LISTED RECORDS Block Start

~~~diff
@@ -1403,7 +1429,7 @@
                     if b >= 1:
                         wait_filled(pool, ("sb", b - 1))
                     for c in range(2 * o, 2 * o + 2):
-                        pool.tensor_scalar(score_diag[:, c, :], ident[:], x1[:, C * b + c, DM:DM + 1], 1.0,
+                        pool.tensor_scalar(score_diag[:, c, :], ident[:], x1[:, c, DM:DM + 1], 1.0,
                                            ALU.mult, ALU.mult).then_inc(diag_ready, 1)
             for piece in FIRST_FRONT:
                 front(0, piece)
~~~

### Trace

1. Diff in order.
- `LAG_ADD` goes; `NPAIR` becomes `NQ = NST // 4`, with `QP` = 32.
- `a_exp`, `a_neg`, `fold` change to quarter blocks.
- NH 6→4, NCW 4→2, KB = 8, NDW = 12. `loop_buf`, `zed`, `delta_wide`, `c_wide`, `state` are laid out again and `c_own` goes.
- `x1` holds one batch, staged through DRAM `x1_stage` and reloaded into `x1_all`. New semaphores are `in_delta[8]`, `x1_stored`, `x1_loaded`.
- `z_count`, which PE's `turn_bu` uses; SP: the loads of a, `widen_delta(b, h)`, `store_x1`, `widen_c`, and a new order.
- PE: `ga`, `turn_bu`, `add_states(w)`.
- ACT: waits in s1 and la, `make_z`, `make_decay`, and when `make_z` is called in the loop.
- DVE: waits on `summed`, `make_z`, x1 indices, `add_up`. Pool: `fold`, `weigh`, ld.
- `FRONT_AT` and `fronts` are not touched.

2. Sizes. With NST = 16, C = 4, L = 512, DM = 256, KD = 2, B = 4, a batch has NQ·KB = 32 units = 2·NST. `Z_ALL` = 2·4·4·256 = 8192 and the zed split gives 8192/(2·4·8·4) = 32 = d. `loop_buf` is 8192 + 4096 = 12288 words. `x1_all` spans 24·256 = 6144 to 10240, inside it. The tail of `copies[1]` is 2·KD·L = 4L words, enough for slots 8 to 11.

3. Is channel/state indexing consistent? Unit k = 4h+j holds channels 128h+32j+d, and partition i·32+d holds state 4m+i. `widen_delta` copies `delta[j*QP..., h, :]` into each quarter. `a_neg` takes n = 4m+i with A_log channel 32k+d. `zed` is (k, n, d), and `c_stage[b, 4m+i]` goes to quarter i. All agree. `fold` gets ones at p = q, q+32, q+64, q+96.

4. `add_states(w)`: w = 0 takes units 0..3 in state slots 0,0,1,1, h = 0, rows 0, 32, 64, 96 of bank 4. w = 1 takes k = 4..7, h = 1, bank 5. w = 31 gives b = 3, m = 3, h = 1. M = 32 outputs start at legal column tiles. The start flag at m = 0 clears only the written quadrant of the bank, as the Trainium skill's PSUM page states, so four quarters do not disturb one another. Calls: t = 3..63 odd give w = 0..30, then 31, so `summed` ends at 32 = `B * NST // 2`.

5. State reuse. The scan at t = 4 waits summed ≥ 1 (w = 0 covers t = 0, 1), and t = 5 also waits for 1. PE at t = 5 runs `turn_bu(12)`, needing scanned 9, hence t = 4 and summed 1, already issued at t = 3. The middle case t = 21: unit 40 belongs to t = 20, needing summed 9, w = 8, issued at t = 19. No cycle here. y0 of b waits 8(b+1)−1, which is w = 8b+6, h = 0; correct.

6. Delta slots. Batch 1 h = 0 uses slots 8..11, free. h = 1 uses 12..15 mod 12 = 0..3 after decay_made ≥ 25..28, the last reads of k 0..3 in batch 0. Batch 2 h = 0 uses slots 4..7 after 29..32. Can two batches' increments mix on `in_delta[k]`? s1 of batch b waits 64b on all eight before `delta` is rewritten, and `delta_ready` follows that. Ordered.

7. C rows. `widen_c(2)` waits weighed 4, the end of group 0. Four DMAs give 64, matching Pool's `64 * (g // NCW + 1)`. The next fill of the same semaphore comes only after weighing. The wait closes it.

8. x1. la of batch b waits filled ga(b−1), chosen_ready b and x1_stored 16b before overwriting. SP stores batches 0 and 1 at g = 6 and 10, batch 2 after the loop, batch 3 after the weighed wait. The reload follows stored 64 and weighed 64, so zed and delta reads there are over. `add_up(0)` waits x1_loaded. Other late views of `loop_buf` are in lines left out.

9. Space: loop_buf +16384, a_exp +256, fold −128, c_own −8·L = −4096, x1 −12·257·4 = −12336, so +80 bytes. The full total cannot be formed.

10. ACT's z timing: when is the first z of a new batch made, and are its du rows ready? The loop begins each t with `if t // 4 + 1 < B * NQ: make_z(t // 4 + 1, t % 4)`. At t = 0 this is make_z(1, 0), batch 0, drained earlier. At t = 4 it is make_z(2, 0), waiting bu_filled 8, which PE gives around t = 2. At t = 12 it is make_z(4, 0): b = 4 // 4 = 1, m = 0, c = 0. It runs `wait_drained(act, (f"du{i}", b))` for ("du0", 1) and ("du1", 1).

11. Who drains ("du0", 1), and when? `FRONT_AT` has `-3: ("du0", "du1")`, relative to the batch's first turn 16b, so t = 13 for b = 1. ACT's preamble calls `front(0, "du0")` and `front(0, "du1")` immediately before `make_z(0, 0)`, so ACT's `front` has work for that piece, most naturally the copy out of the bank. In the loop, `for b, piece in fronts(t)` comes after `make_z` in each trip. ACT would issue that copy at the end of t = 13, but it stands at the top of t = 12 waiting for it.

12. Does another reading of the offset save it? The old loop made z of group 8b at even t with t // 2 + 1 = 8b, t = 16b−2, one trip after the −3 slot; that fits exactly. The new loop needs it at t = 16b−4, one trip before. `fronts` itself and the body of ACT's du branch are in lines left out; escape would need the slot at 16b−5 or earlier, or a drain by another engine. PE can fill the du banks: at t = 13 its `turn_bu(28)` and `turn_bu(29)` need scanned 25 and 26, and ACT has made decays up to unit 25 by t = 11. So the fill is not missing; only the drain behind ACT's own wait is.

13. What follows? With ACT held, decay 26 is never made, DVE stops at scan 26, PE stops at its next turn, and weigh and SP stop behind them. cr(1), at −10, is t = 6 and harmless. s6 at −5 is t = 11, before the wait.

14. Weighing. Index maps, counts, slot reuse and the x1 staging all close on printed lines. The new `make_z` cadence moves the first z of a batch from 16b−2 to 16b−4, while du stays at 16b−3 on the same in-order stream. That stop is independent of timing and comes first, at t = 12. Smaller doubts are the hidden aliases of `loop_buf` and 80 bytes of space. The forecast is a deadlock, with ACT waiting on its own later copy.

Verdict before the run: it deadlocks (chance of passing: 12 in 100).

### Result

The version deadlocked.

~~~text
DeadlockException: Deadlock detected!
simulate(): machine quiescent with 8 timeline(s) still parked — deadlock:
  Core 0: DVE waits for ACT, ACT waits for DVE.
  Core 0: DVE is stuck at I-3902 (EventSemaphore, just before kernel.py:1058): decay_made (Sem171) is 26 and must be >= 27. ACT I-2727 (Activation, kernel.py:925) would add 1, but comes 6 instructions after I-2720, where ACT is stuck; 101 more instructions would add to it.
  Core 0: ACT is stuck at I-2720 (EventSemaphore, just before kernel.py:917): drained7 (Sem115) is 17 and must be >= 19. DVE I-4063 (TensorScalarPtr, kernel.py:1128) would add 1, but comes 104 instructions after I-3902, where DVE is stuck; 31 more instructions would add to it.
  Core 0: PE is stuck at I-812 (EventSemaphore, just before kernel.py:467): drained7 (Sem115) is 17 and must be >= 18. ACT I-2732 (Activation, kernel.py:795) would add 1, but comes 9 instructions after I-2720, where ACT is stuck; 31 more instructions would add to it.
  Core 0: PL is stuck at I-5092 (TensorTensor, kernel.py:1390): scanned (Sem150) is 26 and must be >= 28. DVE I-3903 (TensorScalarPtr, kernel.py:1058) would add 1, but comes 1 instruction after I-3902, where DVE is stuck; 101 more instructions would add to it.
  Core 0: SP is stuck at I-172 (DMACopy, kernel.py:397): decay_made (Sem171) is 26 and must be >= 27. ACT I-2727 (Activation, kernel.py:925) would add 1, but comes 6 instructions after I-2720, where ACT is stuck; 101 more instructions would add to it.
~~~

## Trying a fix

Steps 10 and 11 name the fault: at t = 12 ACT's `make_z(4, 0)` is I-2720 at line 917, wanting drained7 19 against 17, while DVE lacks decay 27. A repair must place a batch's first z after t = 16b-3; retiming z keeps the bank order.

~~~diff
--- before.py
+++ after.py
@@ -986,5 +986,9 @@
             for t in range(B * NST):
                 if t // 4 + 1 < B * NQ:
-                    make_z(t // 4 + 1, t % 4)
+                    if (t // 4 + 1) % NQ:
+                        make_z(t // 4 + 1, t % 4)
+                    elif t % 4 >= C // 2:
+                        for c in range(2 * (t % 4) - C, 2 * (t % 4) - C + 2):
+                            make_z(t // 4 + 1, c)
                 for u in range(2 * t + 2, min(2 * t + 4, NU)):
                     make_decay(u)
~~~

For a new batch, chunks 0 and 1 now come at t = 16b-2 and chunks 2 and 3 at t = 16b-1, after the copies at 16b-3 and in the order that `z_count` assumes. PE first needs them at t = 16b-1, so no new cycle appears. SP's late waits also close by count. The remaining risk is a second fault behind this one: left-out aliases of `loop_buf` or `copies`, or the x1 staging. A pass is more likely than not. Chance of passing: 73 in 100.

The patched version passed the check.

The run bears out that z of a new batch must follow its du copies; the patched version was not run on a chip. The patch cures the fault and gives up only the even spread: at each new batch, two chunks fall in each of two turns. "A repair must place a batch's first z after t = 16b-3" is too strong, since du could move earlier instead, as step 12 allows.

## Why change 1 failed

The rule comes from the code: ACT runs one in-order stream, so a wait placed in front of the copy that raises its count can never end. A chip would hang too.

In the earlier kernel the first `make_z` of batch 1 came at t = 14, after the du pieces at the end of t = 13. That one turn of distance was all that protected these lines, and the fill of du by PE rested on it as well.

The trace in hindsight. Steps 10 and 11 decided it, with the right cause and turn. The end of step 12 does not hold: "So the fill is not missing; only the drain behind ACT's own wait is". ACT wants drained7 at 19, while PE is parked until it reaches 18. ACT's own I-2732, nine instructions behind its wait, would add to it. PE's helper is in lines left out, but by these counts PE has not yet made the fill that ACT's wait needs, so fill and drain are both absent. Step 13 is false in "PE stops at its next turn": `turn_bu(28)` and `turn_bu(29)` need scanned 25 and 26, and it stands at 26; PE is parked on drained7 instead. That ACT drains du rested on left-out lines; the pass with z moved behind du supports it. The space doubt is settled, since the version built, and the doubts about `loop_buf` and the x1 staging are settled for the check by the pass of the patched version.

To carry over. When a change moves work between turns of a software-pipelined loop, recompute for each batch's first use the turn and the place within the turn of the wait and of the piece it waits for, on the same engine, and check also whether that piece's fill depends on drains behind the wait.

LISTED RECORDS Block End

WHAT YOU NEED TO DO. Start with the line above that contains "5. State reuse." and end with the line that contains "wait closes it.". Write out those lines exactly, and only those.

OUTPUT OF THE TASK.
5. State reuse. The scan at t = 4 waits summed ≥ 1 (w = 0 covers t = 0, 1), and t = 5 also waits for 1. PE at t = 5 runs `turn_bu(12)`, needing scanned 9, hence t = 4 and summed 1, already issued at t = 3. The middle case t = 21: unit 40 belongs to t = 20, needing summed 9, w = 8, issued at t = 19. No cycle here. y0 of b waits 8(b+1)−1, which is w = 8b+6, h = 0; correct.

6. Delta slots. Batch 1 h = 0 uses slots 8..11, free. h = 1 uses 12..15 mod 12 = 0..3 after decay_made ≥ 25..28, the last reads of k 0..3 in batch 0. Batch 2 h = 0 uses slots 4..7 after 29..32. Can two batches' increments mix on `in_delta[k]`? s1 of batch b waits 64b on all eight before `delta` is rewritten, and `delta_ready` follows that. Ordered.

7. C rows. `widen_c(2)` waits weighed 4, the end of group 0. Four DMAs give 64, matching Pool's `64 * (g // NCW + 1)`. The next fill of the same semaphore comes only after weighing. The wait closes it.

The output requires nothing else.